A declaration …
Okay, I am coming out of the woods with my hands up – with just over three weeks to go [well, barring any extension of the Article 50 deadline for Brexit of 29th March and in these weird times one can rule nothing out] – and declaring to the world that I’ve completely changed my mind and have become a Remainer overnight.
Over the last four or five years regular readers will have been bored to death with my reasons for voting Leave in the 2016 EU Referendum – viz. the opportunity to break the habit of a lifetime by actually ‘voting’ just for the hell of it, but mainly because it seemed to be the quickest route to ditching the perpetual dragging-anchor of Scotland that has been holding the UK back from going into a bright brand new world future – but recently I’ve been beginning to have my doubts.

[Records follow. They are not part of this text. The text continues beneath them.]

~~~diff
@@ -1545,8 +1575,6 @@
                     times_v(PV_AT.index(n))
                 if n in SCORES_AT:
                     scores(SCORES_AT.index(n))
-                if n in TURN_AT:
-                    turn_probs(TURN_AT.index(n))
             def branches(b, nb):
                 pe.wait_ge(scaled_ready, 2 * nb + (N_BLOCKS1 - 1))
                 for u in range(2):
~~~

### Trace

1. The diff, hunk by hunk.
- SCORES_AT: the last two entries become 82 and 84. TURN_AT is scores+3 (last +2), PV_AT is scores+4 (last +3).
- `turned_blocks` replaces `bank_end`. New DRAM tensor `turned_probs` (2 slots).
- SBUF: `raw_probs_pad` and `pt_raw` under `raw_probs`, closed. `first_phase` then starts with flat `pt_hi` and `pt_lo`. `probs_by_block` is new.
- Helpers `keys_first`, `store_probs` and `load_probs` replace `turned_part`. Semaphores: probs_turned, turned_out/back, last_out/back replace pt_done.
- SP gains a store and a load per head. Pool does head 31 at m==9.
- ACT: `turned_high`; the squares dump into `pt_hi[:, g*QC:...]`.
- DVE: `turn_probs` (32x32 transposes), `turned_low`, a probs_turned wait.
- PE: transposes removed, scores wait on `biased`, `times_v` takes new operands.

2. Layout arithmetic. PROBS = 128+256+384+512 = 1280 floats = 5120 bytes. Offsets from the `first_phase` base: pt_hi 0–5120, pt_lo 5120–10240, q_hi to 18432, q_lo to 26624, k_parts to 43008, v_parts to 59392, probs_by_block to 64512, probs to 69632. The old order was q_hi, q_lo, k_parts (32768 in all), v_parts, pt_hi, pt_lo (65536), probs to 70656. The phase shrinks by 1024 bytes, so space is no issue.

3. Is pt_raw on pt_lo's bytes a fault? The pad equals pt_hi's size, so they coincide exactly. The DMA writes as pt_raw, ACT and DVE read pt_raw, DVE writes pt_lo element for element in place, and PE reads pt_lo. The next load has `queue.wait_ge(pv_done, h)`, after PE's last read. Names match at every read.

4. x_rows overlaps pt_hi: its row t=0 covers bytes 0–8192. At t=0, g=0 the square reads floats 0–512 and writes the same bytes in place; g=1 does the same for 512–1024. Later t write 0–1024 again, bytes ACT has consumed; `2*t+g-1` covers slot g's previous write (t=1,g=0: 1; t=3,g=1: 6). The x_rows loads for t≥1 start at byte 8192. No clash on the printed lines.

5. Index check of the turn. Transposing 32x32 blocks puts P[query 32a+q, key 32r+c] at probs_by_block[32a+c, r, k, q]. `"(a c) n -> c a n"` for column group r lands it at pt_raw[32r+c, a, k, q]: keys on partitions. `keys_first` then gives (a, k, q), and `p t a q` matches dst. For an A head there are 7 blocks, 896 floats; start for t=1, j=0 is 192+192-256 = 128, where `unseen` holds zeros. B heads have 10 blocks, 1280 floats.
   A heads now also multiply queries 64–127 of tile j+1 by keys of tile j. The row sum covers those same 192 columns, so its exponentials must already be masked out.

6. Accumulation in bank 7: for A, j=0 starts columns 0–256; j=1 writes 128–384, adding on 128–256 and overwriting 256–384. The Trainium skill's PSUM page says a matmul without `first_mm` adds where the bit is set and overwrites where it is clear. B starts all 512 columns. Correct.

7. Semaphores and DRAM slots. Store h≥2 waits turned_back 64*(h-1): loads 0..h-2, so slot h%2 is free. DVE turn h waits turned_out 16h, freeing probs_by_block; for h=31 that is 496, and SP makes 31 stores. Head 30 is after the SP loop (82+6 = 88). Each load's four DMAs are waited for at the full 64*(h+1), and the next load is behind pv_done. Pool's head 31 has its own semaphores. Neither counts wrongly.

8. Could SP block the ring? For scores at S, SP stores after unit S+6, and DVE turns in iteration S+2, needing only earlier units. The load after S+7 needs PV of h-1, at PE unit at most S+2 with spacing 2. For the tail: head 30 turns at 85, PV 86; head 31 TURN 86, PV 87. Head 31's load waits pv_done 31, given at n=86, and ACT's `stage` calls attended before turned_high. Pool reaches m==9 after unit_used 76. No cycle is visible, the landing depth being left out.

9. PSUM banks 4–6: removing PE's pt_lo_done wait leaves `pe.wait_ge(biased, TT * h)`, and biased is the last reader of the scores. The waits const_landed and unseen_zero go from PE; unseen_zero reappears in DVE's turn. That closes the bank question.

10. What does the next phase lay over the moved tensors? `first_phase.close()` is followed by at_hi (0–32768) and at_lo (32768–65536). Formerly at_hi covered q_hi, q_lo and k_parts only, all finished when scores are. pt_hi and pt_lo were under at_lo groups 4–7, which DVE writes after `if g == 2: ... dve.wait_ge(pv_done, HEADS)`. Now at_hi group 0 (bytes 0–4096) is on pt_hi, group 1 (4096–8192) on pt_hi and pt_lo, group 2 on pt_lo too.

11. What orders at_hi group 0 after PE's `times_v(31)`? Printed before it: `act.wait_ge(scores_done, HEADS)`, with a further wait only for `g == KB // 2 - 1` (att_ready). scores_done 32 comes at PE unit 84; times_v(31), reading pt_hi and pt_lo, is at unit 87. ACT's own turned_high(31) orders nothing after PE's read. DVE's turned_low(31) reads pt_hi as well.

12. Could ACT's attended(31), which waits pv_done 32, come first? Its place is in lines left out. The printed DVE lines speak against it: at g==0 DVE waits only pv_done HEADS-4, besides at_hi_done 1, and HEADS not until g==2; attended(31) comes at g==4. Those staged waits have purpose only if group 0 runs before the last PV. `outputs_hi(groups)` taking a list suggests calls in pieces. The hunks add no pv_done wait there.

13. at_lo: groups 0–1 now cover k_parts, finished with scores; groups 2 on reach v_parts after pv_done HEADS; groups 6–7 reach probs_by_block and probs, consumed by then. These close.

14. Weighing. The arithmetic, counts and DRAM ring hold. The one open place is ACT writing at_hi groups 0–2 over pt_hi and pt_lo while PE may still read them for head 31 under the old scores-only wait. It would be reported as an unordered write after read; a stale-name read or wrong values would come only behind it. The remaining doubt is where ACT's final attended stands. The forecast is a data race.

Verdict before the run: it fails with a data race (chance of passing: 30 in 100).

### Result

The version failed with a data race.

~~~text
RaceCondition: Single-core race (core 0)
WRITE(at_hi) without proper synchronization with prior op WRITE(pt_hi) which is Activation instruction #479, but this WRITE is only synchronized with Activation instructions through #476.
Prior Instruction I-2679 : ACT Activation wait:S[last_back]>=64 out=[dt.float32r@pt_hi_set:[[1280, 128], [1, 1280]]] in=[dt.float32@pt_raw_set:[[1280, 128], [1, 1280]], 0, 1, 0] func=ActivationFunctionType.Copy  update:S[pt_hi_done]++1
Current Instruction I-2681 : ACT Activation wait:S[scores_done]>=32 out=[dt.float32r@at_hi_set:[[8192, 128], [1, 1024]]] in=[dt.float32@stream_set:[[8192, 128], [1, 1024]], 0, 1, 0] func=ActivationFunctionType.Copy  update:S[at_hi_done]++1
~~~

The final straw was watching Prime Minister’s Questions on BBC2’s Politics Live show yesterday which, as ever, spent 45 minutes speculating as to what the main event’s business might be before it happened, scheduled kick-off time 12 noon.

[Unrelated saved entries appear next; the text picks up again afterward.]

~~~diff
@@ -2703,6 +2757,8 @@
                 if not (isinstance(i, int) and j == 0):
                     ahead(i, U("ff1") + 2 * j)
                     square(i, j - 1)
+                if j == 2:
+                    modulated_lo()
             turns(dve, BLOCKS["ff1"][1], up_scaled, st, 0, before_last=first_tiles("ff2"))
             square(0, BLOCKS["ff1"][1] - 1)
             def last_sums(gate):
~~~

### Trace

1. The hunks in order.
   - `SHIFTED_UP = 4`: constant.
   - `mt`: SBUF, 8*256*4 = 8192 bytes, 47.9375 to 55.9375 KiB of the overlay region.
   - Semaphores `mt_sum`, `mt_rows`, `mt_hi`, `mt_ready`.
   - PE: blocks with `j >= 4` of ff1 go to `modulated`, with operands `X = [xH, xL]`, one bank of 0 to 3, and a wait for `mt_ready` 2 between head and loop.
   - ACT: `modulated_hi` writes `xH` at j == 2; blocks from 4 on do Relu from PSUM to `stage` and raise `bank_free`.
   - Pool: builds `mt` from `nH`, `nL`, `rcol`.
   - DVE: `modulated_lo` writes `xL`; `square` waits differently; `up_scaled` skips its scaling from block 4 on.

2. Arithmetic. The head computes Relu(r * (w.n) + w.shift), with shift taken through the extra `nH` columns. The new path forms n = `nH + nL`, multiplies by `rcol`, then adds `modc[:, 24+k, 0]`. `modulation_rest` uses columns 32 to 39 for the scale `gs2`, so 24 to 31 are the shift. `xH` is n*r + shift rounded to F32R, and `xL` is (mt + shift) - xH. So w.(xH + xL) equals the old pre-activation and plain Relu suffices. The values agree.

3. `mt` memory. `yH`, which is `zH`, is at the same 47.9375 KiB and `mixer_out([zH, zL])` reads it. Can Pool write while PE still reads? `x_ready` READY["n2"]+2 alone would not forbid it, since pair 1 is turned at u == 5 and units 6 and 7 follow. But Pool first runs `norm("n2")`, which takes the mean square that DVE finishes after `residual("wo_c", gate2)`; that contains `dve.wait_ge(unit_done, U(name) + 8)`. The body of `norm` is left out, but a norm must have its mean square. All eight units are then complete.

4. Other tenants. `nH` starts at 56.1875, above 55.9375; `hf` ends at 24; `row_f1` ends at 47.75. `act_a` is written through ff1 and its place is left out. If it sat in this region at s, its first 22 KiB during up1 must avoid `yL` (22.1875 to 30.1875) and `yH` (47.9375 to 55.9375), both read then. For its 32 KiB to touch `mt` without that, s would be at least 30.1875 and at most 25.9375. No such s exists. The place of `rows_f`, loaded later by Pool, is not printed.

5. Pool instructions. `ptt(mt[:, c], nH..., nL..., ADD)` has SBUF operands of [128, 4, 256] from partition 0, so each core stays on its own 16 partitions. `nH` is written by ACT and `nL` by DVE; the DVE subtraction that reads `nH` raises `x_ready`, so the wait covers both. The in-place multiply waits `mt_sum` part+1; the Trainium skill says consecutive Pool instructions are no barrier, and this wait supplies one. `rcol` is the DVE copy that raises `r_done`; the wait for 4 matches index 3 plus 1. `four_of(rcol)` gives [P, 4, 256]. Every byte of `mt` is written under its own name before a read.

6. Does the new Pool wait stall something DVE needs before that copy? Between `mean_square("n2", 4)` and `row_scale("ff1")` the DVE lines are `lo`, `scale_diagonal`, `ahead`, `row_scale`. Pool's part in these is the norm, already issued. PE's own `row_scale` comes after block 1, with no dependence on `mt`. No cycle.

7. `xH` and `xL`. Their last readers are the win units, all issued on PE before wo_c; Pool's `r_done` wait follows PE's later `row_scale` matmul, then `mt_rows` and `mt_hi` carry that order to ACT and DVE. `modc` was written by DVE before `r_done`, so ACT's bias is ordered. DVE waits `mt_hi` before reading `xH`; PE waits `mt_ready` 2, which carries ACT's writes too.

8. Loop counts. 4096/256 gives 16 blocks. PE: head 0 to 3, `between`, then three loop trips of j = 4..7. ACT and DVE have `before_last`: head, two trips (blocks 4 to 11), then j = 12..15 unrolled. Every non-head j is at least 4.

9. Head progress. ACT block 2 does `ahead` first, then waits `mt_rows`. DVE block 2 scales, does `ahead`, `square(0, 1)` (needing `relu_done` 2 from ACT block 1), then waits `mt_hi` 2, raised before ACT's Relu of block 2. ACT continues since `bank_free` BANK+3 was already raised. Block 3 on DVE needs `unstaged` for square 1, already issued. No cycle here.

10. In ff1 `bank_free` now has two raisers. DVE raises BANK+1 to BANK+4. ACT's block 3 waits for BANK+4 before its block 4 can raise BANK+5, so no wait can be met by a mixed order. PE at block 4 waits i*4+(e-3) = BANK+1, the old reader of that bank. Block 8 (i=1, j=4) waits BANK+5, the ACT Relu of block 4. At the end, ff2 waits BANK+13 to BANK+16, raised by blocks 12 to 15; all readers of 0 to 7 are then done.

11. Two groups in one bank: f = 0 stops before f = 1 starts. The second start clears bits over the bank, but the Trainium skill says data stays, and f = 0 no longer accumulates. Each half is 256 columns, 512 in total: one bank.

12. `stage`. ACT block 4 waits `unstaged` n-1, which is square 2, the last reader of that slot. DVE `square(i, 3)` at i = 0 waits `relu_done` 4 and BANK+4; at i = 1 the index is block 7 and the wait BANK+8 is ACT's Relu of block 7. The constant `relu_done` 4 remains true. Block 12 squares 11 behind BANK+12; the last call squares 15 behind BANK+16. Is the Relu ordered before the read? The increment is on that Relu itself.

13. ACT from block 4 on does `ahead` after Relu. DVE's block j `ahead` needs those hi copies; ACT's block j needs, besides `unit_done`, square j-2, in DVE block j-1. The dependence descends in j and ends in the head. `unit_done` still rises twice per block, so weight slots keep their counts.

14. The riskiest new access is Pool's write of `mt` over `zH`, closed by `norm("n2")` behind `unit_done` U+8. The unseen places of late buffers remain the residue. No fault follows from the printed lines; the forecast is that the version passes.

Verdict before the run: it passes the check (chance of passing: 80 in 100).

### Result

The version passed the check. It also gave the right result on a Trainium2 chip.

Chaired by Jo Coborn, said discussion featured as main guests a pair of B-list politicians (ladies from Labour and the SNP); Harry Cole, a journalist from the Mail on Sunday I had never seen or heard of before; and the Tory Parliamentary Under-Secretary of State for Children and Families – Nadhim Zahawi, MP for Stratford-on-Avon, an Iraqi of Kurdish ancestry who had originally arrived in the UK as a youngster unable to speak a word of English.
Mr Zahawi, is a politician straight from Conservative Party Central Casting, a prosperous-looking – indeed my researches confirm him to be a wealthy – man who effortlessly gives off an impression of having a direct line to the certainties of life in every detail.
In his case, public service consists of going out into the world and doing his best to convince everyone he comes across that he is right … er, sorry … that whatever the Tory press office had decided earlier that morning was the Party line is right … upon any topic or issue that may arise during his walking hours.
The trouble is with Mr Zahawi (and politicians like him) is that, although on the first occasion he visits the crease on live television or radio he can generally be relied upon to score a healthy amount of runs and create an impression of being well-set and in-form – quite capable, perhaps, of going on to a century against any type of bowling the opposition may deploy – with every subsequent innings (or topic) the positive effect of his rhetorical bluster is less and less effective as its ‘hot air politico-speak’ becomes progressively more apparent.
In other words, despite his always passionate delivery, he gradually becomes pigeon-holed in the onlooker’s perception as a bore.
However, what I was really trying to get at is that yesterday’s Prime Minister’s Questions was depressingly unremarkable and second-rate.
One should have expected this, of course, given its headline acts – firstly, a robotic Prime Minister who uses riffs such as “I am absolutely clear …”, “That’s why we are ensuring that the police authorities will ensure that their policy on knife crime will ensure …” in every sentence and on every topic, irrespective of the degree of priority or importance each commands.
And secondly, a ‘fish-out-of-water’ lefty outsider of no particular intelligence or common sense who – the hand of cruel Fate having dealt him the leadership of one of the country’s two main parties – cannot even translate his prepared script’s intended pauses, word-stresses/emphasises and questions into a recognisable speech form.
The spectacle left me with two unwelcome conclusions.
Firstly, that we’re in a hell of a mess.
And secondly, that in the current circumstances – sod my former principles of the rule of law, self-determination and even democracy itself – actually as a nation we probably would be far better off bending the knee, begging the EU to take us back, and accepting a future in which someone – somewhere else in as far-off unaccountable bureaucracy – is going to be telling us exactly what we can and cannot do.
After all, what’s the point of democracy at all if there is no guarantee its decisions are going to be implemented – or worse, they’re going to be ignored?
It’s surely far simpler and easier to accept that “The Establishment” does indeed know (better than we do) what is best for us, for two perfectly logical and sensible reasons: (1) we need no longer waste all the time that we do at the moment deluding ourselves that, if we could only get our act together, we could have an influence upon our future; and (2) we can always blame “them, over there, in Brussels” for everything that goes wrong in the UK, in the full knowledge that (as has always been the case) we cannot do anything about any of it anyway.
At least that way we’d be accepting the reality of life.
And also, if we acknowledge that we’re powerless to influence the course of our lives and national future, at least the truth is out there and transparent.
What’s not to like about that? We can then stop worrying about any of it (as we have been recently, all to no effect) and simply get on with our lives.
Vote Remain, you know it makes sense!